The algorithm is dramatically more efficient than brute force because it never revisits any state.

Test Cases

from typing import List

class CustomFunction:
    def f(self, x: int, y: int) -> int:
        pass

class AddFunction(CustomFunction):
    def f(self, x: int, y: int) -> int:
        return x + y

class MultiplyFunction(CustomFunction):
    def f(self, x: int, y: int) -> int:
        return x * y

class QuadraticFunction(CustomFunction):
    def f(self, x: int, y: int) -> int:
        return x * x + y * y

solution = Solution()

# Example 1: addition function
assert solution.findSolution(AddFunction(), 5) == [
    [1, 4],
    [2, 3],
    [3, 2],
    [4, 1]
]

# Example 2: multiplication function
assert solution.findSolution(MultiplyFunction(), 5) == [
    [1, 5],
    [5, 1]
]

# Single valid pair
assert solution.findSolution(AddFunction(), 2) == [
    [1, 1]
]

# No valid solution
assert solution.findSolution(QuadraticFunction(), 3) == []
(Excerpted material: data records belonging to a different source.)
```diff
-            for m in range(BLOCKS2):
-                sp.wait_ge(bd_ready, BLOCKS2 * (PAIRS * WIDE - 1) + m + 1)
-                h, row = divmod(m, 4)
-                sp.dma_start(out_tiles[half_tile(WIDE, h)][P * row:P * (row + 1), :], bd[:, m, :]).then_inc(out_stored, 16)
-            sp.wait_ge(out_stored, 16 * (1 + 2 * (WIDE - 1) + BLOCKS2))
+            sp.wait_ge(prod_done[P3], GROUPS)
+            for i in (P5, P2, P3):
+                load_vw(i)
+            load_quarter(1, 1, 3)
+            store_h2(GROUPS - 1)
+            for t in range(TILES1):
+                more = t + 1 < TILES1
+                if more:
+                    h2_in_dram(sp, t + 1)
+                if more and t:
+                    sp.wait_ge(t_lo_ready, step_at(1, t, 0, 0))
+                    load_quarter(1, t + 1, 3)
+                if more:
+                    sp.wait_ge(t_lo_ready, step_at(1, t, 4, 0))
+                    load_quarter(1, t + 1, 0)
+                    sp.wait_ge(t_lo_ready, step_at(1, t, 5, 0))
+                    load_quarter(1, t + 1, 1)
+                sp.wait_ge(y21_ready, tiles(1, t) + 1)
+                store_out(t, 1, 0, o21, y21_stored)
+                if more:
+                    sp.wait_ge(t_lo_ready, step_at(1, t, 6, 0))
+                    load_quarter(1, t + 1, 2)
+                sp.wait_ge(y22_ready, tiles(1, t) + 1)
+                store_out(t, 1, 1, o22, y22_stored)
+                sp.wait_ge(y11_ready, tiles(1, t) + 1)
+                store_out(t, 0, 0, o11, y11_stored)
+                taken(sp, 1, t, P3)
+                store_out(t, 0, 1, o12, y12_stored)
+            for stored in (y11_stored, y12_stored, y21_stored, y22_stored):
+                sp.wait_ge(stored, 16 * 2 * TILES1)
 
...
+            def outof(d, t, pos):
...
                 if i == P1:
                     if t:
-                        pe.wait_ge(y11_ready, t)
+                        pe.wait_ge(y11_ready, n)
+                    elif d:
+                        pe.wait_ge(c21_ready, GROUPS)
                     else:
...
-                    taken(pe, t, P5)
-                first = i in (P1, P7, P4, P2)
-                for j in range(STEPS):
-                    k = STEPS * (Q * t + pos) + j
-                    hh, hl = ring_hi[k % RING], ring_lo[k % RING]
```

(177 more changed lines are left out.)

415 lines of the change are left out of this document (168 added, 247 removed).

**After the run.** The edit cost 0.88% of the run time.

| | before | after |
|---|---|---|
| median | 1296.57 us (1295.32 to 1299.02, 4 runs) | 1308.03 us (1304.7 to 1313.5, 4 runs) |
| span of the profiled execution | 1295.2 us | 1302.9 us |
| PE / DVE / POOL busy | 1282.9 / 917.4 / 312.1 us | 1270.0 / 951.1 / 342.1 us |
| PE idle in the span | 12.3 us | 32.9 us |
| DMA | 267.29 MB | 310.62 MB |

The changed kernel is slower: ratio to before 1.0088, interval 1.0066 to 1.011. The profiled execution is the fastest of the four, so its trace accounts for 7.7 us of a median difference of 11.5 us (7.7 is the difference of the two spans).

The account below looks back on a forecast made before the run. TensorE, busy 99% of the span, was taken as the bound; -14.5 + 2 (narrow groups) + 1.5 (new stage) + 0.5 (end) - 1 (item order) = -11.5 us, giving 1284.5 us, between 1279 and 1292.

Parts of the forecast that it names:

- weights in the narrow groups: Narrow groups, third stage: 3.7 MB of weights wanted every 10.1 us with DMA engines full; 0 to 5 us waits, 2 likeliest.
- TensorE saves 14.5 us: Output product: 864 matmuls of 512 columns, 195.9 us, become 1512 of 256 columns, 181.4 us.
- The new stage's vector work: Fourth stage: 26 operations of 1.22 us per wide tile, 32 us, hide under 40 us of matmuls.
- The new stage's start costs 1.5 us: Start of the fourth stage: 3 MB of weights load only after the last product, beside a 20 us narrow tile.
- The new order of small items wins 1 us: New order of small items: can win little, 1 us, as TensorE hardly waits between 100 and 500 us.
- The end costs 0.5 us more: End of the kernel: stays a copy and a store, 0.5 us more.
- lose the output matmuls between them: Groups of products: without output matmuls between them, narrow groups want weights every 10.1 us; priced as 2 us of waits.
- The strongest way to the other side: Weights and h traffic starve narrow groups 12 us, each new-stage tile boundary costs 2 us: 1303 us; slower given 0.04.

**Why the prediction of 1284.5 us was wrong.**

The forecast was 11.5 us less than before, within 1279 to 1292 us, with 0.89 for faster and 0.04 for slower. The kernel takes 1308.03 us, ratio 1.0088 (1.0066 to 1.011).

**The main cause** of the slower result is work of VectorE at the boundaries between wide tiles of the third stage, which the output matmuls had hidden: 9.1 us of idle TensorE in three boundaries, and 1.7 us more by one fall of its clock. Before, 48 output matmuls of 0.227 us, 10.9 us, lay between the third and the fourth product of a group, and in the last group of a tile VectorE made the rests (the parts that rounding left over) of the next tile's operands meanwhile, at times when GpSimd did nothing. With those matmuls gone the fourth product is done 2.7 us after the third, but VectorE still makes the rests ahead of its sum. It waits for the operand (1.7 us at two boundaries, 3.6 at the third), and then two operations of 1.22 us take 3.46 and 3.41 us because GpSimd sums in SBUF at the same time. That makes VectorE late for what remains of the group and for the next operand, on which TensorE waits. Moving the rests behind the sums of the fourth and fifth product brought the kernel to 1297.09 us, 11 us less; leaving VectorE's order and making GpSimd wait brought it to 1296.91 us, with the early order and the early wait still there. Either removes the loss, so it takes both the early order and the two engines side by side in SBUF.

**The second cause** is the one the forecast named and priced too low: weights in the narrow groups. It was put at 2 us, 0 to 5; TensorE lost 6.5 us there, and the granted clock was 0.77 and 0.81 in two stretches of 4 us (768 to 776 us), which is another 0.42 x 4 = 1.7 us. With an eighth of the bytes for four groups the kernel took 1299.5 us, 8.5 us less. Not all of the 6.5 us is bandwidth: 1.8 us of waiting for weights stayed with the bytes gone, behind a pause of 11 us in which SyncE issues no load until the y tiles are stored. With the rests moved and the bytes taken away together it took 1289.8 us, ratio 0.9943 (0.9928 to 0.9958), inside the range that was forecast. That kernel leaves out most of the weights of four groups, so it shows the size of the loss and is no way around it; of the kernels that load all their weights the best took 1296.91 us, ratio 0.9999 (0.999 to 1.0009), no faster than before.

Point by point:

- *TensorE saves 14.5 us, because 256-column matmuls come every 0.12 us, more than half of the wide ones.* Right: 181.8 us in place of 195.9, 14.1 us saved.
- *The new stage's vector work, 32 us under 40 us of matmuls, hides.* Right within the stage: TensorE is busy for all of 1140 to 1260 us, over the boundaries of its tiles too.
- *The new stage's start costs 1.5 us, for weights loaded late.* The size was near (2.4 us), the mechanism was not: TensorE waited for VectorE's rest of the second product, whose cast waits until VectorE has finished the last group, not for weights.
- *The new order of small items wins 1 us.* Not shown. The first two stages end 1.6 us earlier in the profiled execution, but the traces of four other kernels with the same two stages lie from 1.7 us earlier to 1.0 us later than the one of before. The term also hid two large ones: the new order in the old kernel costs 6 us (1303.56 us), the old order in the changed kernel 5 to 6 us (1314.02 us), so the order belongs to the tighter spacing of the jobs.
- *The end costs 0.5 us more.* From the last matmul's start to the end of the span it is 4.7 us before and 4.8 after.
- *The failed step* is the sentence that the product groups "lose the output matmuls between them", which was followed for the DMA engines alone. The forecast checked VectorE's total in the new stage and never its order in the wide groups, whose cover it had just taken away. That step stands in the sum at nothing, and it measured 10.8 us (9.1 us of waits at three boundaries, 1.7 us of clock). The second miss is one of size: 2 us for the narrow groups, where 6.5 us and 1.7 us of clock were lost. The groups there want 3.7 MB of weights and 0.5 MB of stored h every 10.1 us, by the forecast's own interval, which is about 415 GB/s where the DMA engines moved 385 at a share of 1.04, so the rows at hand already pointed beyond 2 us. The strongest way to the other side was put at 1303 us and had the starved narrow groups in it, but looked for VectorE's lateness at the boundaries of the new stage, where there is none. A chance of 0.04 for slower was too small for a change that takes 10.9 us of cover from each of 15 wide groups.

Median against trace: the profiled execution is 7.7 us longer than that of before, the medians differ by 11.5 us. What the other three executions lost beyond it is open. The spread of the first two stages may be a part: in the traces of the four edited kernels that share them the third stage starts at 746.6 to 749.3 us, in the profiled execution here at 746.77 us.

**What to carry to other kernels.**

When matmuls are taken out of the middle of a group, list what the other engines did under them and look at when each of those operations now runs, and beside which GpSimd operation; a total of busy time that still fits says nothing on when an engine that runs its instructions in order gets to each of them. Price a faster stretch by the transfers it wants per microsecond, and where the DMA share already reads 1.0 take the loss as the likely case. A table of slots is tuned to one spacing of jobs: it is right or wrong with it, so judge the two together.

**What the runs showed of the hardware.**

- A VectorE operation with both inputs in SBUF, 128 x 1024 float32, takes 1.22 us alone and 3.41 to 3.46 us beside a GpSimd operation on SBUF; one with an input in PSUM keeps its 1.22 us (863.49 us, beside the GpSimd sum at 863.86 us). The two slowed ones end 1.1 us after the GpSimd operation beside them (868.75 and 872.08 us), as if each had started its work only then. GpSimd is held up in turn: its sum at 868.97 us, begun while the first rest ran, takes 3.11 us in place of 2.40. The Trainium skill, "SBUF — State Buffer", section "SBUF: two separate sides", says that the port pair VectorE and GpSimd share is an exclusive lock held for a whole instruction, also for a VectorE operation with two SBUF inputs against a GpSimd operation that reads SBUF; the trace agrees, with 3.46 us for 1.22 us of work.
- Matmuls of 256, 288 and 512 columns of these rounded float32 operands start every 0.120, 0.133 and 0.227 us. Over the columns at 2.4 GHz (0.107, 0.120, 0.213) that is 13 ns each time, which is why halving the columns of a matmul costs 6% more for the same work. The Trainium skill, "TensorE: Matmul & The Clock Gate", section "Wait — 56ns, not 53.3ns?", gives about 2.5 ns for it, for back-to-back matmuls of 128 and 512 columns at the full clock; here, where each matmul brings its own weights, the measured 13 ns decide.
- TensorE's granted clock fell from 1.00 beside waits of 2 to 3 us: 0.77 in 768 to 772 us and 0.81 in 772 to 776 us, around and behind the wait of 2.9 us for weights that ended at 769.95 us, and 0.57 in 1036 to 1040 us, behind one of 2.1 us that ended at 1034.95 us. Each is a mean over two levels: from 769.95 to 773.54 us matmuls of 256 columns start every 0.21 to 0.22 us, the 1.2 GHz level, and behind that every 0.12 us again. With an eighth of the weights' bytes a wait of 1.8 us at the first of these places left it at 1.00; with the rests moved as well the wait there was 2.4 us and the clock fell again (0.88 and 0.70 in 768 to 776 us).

# Multiple sparse solutions
assert solution.findSolution(QuadraticFunction(), 25) == [
    [3, 4],
    [4, 3]
]

# Smallest possible z
assert solution.findSolution(MultiplyFunction(), 1) == [
    [1, 1]
]

# Larger target value
assert solution.findSolution(AddFunction(), 100) == [
    [1, 99],
    [2, 98],
    [3, 97],
    [4, 96],
    [5, 95],
    [6, 94],
    [7, 93],
    [8, 92],
    [9, 91],
    [10, 90],
    [11, 89],
    [12, 88],
    [13, 87],
    [14, 86],
    [15, 85],
    [16, 84],
    [17, 83],
    [18, 82],
    [19, 81],
    [20, 80],
    [21, 79],
    [22, 78],
    [23, 77],
    [24, 76],
    [25, 75],
    [26, 74],
    [27, 73],
    [28, 72],
    [29, 71],
    [30, 70],
    [31, 69],
    [32, 68],
    [33, 67],
    [34, 66],
    [35, 65],
    [36, 64],
    [37, 63],
    [38, 62],
    [39, 61],
    [40, 60],
    [41, 59],
    [42, 58],
    [43, 57],
    [44, 56],
    [45, 55],
    [46, 54],
    [47, 53],
    [48, 52],
    [49, 51],
    [50, 50],
    [51, 49],
    [52, 48],
    [53, 47],
    [54, 46],
    [55, 45],
    [56, 44],
    [57, 43],
    [58, 42],
    [59, 41],
    [60, 40],
    [61, 39],
    [62, 38],
    [63, 37],
    [64, 36],
    [65, 35],
    [66, 34],
    [67, 33],
    [68, 32],
    [69, 31],
    [70, 30],
    [71, 29],
    [72, 28],
    [73, 27],
    [74, 26],
    [75, 25],
    [76, 24],
    [77, 23],
    [78, 22],
    [79, 21],
    [80, 20],
    [81, 19],
    [82, 18],
    [83, 17],
    [84, 16],
    [85, 15],
    [86, 14],
    [87, 13],
    [88, 12],
    [89, 11],
    [90, 10],
    [91, 9],
    [92, 8],
    [93, 7],
    [94, 6],
    [95, 5],
    [96, 4],
    [97, 3],
    [98, 2],
    [99, 1]
]

Test Summary

Test Why
Addition function with z=5 Verifies multiple valid pairs
Multiplication function with z=5 Verifies sparse solutions
Addition with z=2 Tests smallest nontrivial solution
Quadratic with z=3 Tests no solution case
Quadratic with z=25 Tests nonconsecutive valid pairs
Multiplication with z=1 Tests minimum boundary
Addition with z=100 Tests many valid solutions

Edge Cases

No Valid Pairs Exist

Some functions and target values produce no valid solution. For example:

f(x, y) = x² + y²
z = 3

There are no positive integers whose squares sum to 3.

A buggy implementation might loop incorrectly or accidentally return invalid pairs. Our implementation safely terminates because one pointer moves during every iteration, guaranteeing progress.

Only One Valid Pair Exists

For cases like:

f(x, y) = x * y
z = 1

The only valid pair is [1,1].

Some implementations accidentally skip the solution when moving pointers after a match. Our solution records the pair before updating both pointers, ensuring no solution is lost.

Large Regions of Invalid Values

When y starts at 1000, many function values may initially be far larger than z.

A naive solution would still check every pair individually. The two pointer method efficiently eliminates entire columns by repeatedly decreasing y until the search region becomes relevant.

This is the key optimization that makes the algorithm efficient.